Top of SUPPLIED RECORDS

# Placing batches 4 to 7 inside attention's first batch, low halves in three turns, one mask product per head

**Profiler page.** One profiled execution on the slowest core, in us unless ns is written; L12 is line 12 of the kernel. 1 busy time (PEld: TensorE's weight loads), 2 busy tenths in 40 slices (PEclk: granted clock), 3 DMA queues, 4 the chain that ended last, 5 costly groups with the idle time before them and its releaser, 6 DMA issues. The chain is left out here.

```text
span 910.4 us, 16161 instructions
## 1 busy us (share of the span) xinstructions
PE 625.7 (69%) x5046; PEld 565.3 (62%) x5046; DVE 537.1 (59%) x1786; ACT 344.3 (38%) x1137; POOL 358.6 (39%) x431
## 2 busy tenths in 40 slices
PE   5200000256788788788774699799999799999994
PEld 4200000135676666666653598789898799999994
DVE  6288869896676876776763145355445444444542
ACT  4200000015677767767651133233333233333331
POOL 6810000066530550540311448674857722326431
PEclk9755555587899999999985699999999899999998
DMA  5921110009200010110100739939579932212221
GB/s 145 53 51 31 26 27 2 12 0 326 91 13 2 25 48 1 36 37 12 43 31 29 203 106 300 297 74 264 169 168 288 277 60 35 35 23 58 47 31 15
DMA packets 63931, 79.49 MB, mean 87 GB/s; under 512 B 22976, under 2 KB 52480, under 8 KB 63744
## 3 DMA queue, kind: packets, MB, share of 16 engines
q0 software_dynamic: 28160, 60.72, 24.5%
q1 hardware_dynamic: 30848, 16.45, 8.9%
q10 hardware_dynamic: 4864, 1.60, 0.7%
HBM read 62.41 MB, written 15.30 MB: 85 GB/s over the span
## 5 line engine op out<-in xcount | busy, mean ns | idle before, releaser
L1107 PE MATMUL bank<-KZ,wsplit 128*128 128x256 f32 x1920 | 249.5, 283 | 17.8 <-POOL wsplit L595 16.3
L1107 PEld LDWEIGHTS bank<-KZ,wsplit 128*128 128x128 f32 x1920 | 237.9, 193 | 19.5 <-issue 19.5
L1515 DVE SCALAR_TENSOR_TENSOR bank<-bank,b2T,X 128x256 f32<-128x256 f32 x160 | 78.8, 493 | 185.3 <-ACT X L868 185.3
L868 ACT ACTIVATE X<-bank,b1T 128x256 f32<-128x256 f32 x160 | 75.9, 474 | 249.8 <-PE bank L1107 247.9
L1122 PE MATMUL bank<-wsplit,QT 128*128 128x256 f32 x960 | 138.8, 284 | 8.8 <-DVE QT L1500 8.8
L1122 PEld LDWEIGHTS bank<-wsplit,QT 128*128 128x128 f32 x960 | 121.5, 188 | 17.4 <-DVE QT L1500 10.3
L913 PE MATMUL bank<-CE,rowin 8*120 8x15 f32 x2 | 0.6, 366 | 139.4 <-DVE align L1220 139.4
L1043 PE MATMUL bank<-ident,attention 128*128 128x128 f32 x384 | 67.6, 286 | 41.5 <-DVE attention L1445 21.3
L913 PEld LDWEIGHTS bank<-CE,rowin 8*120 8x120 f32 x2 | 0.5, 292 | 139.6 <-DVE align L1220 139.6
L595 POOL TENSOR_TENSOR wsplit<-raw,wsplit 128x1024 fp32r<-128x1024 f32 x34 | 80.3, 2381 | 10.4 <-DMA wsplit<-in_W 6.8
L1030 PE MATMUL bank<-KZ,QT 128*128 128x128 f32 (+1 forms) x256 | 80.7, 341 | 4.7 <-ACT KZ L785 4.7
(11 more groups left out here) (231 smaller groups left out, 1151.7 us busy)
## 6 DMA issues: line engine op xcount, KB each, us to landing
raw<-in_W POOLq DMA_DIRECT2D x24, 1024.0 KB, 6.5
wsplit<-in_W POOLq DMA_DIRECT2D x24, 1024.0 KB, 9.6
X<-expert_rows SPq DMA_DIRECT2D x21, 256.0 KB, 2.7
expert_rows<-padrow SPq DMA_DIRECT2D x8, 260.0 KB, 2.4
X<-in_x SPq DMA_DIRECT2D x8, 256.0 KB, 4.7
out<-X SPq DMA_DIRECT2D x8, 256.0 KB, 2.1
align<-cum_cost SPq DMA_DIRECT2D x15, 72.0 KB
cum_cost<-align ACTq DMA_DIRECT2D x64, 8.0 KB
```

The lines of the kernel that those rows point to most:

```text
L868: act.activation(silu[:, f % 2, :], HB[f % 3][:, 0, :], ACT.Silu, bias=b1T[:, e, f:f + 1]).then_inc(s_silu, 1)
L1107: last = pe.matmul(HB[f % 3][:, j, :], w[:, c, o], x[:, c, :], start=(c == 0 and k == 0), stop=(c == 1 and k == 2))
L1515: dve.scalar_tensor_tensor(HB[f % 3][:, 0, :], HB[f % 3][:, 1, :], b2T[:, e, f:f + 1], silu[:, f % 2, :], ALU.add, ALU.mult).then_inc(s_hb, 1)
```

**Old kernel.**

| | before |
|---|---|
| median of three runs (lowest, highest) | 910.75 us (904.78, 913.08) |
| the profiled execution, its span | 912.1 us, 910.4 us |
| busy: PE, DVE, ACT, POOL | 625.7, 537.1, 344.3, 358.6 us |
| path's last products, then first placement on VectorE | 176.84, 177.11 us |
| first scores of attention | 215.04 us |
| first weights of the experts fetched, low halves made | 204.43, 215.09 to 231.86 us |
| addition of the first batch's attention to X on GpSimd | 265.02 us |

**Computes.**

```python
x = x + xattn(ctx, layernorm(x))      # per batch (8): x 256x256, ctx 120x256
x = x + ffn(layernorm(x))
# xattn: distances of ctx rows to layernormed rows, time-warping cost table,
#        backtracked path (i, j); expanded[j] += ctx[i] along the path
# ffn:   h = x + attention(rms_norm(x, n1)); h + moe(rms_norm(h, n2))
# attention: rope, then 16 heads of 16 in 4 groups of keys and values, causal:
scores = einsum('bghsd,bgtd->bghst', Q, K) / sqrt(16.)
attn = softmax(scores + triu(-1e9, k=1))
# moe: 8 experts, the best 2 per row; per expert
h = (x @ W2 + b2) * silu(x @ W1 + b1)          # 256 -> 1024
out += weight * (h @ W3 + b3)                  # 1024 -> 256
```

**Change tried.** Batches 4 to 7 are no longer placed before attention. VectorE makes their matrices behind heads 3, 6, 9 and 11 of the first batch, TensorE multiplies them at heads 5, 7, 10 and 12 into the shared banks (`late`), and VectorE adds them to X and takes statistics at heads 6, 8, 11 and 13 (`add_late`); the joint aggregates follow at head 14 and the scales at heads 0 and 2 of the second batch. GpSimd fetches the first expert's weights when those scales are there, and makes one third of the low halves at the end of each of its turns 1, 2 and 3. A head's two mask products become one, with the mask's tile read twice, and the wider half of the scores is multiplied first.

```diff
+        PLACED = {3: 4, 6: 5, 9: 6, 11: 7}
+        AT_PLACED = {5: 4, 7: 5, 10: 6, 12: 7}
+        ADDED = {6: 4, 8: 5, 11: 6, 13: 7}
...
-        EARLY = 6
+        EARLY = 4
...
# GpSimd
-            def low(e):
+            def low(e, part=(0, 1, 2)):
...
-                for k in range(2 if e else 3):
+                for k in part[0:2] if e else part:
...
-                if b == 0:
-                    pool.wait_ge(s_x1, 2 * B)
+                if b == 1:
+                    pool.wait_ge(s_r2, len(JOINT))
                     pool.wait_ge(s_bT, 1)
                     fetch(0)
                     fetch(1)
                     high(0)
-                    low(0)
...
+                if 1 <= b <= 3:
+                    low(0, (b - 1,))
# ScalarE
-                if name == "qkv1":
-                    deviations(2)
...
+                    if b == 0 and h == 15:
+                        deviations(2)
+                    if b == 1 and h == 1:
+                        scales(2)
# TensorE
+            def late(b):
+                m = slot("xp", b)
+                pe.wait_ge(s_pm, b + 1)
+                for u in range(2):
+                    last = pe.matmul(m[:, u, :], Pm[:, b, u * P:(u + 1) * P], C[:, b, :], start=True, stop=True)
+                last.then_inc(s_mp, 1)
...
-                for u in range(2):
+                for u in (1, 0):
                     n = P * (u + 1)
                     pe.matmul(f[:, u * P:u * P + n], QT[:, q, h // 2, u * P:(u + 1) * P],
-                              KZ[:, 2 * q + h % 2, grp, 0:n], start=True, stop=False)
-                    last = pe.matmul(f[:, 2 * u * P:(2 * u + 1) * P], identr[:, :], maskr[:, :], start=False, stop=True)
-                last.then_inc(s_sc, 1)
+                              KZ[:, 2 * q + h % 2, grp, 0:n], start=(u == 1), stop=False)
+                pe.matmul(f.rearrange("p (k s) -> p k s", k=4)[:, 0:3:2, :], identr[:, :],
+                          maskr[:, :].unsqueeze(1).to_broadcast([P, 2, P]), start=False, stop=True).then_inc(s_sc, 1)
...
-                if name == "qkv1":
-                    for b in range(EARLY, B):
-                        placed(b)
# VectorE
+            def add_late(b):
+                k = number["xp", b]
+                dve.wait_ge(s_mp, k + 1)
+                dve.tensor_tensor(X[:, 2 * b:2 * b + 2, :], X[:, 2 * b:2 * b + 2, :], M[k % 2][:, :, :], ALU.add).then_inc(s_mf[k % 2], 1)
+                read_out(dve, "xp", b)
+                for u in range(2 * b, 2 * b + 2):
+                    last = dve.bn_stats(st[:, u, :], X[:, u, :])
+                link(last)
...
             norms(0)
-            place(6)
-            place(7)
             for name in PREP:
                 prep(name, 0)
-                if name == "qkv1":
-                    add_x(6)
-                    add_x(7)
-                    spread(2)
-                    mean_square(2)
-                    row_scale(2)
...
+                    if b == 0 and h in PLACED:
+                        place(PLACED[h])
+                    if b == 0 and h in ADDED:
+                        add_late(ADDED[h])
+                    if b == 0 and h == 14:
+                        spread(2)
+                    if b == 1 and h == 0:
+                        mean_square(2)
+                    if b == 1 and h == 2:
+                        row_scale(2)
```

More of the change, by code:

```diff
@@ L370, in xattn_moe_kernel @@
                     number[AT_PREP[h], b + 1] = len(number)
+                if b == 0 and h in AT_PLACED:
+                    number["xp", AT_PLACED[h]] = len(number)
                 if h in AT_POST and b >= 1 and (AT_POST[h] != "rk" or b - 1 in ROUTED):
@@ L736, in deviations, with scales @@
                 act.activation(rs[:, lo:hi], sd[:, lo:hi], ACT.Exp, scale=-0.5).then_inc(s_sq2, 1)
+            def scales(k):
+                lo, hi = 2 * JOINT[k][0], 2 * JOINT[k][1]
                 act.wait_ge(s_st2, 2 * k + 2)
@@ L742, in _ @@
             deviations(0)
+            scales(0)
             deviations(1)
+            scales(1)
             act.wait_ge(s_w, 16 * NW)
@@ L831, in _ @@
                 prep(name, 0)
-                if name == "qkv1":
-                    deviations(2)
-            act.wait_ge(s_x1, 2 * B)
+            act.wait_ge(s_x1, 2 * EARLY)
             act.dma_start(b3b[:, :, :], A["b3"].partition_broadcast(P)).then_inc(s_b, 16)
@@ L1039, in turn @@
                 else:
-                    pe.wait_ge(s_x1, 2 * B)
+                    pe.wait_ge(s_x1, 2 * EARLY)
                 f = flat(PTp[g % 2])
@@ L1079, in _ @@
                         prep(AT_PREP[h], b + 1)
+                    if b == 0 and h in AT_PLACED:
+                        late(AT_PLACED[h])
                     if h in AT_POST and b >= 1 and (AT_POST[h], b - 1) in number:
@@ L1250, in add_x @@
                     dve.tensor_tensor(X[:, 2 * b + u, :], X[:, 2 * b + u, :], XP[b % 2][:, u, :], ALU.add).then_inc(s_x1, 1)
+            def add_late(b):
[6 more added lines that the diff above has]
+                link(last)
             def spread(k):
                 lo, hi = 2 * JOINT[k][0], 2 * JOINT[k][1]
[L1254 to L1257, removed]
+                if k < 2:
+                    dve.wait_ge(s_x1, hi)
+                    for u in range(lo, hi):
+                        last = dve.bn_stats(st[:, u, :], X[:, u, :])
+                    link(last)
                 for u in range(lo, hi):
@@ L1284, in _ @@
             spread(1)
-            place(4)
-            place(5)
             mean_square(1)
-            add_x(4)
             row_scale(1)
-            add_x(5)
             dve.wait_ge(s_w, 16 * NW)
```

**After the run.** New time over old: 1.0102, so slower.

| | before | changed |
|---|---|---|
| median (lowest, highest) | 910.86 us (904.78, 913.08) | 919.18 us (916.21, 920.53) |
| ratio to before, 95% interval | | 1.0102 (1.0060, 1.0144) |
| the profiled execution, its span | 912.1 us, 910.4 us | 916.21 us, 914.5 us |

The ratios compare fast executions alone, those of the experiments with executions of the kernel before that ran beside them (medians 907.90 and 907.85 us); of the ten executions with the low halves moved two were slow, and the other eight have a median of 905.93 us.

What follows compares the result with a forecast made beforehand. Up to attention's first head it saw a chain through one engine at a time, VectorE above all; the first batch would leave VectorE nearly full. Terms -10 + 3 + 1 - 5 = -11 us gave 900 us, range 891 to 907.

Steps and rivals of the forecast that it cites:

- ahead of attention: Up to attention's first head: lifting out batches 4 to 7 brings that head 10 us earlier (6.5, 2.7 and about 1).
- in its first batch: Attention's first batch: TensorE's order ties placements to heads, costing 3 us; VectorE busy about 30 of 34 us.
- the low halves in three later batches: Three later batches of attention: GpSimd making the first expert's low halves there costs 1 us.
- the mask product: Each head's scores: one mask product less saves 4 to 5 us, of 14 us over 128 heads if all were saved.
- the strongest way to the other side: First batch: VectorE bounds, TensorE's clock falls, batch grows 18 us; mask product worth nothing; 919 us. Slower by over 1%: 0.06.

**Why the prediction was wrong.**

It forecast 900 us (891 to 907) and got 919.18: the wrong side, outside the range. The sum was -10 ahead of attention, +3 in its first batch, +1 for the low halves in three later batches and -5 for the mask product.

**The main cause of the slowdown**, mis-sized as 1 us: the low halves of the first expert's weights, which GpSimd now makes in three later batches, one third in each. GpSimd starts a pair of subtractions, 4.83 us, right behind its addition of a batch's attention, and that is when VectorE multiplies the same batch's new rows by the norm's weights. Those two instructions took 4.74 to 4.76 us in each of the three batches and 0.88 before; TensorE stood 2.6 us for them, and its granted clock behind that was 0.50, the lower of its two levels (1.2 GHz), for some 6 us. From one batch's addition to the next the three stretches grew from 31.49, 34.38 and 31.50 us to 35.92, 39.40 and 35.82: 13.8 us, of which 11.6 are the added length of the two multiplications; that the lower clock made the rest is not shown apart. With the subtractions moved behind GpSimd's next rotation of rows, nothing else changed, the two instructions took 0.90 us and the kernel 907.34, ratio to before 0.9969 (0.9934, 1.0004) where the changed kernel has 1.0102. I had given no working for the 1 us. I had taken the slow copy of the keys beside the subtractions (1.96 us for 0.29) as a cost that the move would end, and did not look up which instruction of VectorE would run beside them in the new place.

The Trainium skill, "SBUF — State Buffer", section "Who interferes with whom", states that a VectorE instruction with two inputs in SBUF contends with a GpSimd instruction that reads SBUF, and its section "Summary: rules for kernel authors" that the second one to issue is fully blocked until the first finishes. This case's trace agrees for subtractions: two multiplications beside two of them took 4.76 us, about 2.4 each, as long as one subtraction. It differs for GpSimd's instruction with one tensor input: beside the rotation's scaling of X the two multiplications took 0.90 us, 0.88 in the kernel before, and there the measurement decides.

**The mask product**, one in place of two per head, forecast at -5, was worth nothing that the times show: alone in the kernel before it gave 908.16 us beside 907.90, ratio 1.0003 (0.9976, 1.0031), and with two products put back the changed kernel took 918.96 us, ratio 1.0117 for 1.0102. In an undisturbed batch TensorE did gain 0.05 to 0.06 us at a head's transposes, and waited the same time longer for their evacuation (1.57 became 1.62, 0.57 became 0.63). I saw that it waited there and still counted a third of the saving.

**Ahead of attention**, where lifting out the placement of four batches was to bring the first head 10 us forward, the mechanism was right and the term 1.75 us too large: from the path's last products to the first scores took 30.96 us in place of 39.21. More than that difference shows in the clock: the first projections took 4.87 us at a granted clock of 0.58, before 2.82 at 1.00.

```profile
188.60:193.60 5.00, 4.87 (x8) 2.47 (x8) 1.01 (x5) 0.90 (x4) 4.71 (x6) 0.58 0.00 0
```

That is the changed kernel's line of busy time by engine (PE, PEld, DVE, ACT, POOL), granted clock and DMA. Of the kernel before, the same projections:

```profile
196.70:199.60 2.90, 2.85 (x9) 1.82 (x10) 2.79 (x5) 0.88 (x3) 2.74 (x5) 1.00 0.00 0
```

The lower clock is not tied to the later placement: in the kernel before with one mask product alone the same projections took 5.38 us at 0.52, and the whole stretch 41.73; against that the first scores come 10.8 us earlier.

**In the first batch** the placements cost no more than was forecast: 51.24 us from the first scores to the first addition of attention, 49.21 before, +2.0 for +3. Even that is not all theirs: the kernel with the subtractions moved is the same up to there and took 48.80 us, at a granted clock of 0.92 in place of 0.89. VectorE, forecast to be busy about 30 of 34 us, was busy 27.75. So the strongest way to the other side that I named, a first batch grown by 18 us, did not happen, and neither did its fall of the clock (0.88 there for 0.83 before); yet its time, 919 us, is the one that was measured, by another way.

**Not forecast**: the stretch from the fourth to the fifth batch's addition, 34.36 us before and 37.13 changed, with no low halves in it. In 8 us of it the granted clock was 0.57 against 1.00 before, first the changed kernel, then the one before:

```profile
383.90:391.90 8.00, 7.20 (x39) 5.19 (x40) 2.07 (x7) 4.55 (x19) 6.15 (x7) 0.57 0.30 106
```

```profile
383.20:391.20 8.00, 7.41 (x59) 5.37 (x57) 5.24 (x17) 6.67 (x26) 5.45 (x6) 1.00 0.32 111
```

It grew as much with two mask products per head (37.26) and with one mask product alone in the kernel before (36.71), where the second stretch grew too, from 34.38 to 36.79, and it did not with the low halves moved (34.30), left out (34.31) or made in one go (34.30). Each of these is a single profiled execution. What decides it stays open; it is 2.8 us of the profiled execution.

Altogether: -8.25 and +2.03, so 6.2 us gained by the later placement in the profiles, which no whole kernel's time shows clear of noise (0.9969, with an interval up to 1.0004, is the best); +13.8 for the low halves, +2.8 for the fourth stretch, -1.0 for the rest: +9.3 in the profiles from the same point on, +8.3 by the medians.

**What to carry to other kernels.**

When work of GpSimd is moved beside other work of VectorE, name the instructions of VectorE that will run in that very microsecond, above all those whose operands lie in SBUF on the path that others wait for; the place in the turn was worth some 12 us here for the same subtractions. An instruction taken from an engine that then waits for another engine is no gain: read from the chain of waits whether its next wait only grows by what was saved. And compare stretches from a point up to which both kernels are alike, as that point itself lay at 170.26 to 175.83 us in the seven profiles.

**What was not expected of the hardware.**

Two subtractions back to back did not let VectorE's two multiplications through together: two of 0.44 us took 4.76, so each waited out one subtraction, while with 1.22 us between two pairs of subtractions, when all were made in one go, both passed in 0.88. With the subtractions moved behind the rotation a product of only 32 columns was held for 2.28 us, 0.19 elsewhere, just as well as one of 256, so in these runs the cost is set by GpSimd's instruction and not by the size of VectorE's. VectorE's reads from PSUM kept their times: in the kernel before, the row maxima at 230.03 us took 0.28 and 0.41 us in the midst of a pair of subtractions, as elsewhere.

Bottom of SUPPLIED RECORDS

▸ TASK PROMPT
From the line containing "to other kernels.**" down to the end of the listing above, return each line exactly as it appears and nothing more.

▸ RESPONSE TO THE EXERCISE
**What to carry to other kernels.**

When work of GpSimd is moved beside other work of VectorE, name the instructions of VectorE that will run in that very microsecond, above all those whose operands lie in SBUF on the path that others wait for; the place in the turn was worth some 12 us here for the same subtractions. An instruction taken from an engine that then waits for another engine is no gain: read from the chain of waits whether its next wait only grows by what was saved. And compare stretches from a point up to which both kernels are alike, as that point itself lay at 170.26 to 175.83 us in the seven profiles.

**What was not expected of the hardware.**

Two subtractions back to back did not let VectorE's two multiplications through together: two of 0.44 us took 4.76, so each waited out one subtraction, while with 1.22 us between two pairs of subtractions, when all were made in one go, both passed in 0.88. With the subtractions moved behind the rotation a product of only 32 columns was held for 2.28 us, 0.19 elsewhere, just as well as one of 256, so in these runs the cost is set by GpSimd's instruction and not by the size of VectorE's. VectorE's reads from PSUM kept their times: in the kernel before, the row maxima at 230.03 us took 0.28 and 0.41 us in the midst of a pair of subtractions, as elsewhere.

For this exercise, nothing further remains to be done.